The rebel icons who defied cultural stereotypes to kickstart a musical revolution
The meaning of ‘punk’ is hard to define. Is it an attitude? A genre? A willingness not to conform? Despite such ambiguities, punk is streotypically portrayed as the preserve of white, working-class musicians. Although as Charlie Brinkhurst-Cuff pointed out last week, “Punk music is not the sole property of whiteness, even though to people of my generation it may appear that way at first glance,” adding, “Like many facets of pop culture, its historical image has been whitewashed.” To celebrate the true punk rebellion that has always existed in black culture, and continues to exist today, here are just a few punk pioneers that changed the game and made their mark.
POLY STYRENE
Although 1970s punk band X-Ray Spex were self-confessed underachievers and only managed to release one album, the oddball five-piece created a beautifully discordant soundtrack to teen rebellion that remains relevant today.
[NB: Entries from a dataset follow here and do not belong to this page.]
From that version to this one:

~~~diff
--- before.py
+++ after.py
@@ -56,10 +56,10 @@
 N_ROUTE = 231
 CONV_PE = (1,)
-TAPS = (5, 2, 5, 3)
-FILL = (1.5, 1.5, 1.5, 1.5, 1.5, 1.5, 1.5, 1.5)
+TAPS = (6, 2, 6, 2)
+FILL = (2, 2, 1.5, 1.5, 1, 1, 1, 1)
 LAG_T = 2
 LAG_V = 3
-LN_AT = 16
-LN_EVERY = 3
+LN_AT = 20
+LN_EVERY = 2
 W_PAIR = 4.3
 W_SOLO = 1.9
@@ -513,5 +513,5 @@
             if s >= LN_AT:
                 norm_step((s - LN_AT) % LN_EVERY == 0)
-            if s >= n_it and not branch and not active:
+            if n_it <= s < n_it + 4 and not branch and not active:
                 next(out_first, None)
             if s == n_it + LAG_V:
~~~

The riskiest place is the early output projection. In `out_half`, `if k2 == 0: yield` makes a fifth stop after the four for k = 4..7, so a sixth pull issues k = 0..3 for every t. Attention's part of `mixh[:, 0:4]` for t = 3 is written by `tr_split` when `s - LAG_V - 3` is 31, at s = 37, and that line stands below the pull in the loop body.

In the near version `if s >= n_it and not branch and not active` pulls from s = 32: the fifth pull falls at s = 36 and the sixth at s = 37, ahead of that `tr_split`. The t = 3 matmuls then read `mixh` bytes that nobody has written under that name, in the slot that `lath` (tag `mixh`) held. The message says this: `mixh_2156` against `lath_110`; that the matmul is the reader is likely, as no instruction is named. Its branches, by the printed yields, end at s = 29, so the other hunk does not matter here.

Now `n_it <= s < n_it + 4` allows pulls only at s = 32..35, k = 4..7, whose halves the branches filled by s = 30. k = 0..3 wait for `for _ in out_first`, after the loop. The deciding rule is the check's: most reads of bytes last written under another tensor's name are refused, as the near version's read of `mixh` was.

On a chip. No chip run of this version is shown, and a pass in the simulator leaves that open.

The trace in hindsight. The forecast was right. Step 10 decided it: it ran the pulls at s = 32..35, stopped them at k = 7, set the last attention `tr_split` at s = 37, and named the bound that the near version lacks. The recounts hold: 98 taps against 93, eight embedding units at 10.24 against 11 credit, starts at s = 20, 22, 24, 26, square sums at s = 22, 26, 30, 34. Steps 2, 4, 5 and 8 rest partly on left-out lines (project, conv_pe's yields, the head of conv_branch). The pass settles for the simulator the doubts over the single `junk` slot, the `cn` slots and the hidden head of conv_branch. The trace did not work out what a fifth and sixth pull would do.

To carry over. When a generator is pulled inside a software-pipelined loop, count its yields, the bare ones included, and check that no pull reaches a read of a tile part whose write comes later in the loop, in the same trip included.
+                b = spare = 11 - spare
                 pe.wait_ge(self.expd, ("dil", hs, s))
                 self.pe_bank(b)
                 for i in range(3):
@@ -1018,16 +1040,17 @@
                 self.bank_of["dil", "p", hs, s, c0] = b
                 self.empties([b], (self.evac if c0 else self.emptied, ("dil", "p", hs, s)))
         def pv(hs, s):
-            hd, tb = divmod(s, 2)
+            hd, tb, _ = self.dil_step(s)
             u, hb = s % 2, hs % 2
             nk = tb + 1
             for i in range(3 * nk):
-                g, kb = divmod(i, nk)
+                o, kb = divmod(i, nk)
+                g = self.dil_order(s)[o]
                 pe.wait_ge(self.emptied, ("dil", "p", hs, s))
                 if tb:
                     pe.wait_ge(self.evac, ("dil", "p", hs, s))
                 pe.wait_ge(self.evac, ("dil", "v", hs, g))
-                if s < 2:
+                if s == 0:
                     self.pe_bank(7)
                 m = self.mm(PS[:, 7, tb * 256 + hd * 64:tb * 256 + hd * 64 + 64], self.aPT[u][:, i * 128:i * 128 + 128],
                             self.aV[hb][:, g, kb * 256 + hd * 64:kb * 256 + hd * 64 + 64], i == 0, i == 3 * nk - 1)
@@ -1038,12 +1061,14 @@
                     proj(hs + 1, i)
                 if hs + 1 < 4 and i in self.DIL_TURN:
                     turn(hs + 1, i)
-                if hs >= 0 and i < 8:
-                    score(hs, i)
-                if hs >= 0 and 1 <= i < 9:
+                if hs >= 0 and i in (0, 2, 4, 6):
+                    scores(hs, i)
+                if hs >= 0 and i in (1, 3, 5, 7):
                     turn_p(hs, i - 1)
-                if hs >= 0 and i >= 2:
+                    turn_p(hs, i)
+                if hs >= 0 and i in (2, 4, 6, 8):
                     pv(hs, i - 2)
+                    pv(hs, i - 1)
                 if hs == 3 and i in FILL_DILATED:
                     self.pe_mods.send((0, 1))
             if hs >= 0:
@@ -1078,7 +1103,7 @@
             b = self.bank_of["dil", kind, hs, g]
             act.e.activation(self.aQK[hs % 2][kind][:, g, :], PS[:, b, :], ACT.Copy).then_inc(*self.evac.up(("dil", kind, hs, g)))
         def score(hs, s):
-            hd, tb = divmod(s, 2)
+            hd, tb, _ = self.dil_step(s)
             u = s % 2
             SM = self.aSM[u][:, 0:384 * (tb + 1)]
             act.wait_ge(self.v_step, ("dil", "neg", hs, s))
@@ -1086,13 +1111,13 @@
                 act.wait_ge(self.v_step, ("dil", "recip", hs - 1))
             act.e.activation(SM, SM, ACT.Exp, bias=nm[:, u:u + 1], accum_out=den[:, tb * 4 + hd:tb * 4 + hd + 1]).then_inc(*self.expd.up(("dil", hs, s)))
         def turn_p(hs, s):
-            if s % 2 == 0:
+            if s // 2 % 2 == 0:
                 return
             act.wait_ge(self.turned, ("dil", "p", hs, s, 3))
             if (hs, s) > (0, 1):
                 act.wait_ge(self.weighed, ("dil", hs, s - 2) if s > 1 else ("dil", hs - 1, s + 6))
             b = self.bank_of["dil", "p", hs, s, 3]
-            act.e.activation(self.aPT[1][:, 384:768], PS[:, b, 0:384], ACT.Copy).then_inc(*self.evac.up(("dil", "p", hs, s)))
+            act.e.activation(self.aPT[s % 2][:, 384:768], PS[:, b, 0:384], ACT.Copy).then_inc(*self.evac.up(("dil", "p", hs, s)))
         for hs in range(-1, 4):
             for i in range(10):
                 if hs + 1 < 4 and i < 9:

Spearheading their distinctive sound was Poly Styrene, one of the most effervescent and influential artists to emerge from the punk movement. “I just want to be like me,” she told NME at the time. “I said that I wasn’t a sex symbol, and that if anybody tried to make one I’d shave my head tomorrow.”
DON LETTS
You can’t talk about pioneering figures in punk without mentioning Don Letts, the creative polymath and subcultural icon often credited with injecting the bouncing sounds of Jamaican reggae into the London punk scene. From spinning reggae records during punk nights at the Roxy, to managing The Slits and starting his own band (The Electric Dread), Letts passed his musical obsessions on to a generation hungry for change. “Don will always be an influential figure for youth culture in Britain because he channels his experiences and history,” designer Nicholas Daley told us earlier this year. “And he continues to collaborate with a variety of people and is always willing to work with creatives.”
PURE HELL
Pure Hell, the leather-clad, tatted-up, brooding four-piece, are often cited as one of the first all African American punk bands, and when they burst on to the scene from Pennsylvania to NYC in 1974, they found kindred spirits in the New York Dolls. “The Dolls took to us right away,” they commented. “We tended to remind them of themselves when they were younger. Part hoodlums, part musicians, the same mould.” Weirdly, their first album Noise Addiction was released over 30 years later – but better late than never.
BAD BRAINS
Hardcore punks Bad Brains might have been flung out of Washington in 1977, but they sound like any given band you might find these days in some sweaty, cramped basement hangout. Although obviously – they came first. With their lightning-quick drumbeats, intense guitar riffs and lacerating vocals, Bad Brains pushed sonic boundaries and redefined people’s perceptions of what a group of Rastafarians were like in the 1970s. “I don’t care what people listen to, really,” the band’s bassist Darryl Jenifer once commented. “And I don’t care if black people ever get Bad Brains; that’s not on me. All I got to do is stay inventive and keep doing what I’m doing.”
DEATH
Long before The Clash, the Sex Pistols or the Ramones came Death, a proto-punk band from Detroit made up of three young black brothers, who started off as a soul band but quickly ditched that sound once they heard the hard, discordant rhythms of The Stooges. As Peter Margasak wrote in the Chicago Reader, their guitarist “pushed the group in a hard-rock direction that presaged punk, and while this certainly didn’t help them find a following in the mid-70s, today it makes them look like visionaries.” Their music has since been documented in the 2012 documentary A Band Called Death, a film that has won them a cult following decades after they disbanded.
MYKKI BLANCO
As an artist who’s emerged in the past five years, Mykki Blanco might seem like an anomaly on this list, but the pioneering punk spirit of NYC’s fearless riot-grrrl rapper shouldn’t be downplayed. With a subversive attitude to gender, genre and artistic medium, Blanco has redefined what it means to be punk in the present day. “I chose the name Mykki Blanco as an homage to Lil’ Kim’s persona Kimmy Blanco and also because I loved the name DeeDee Ramone – a feminine name on a punk rock singer,” she told us in 2012. “I did not grow up rapping; I grew up in the riot-grrrl queercore scene.”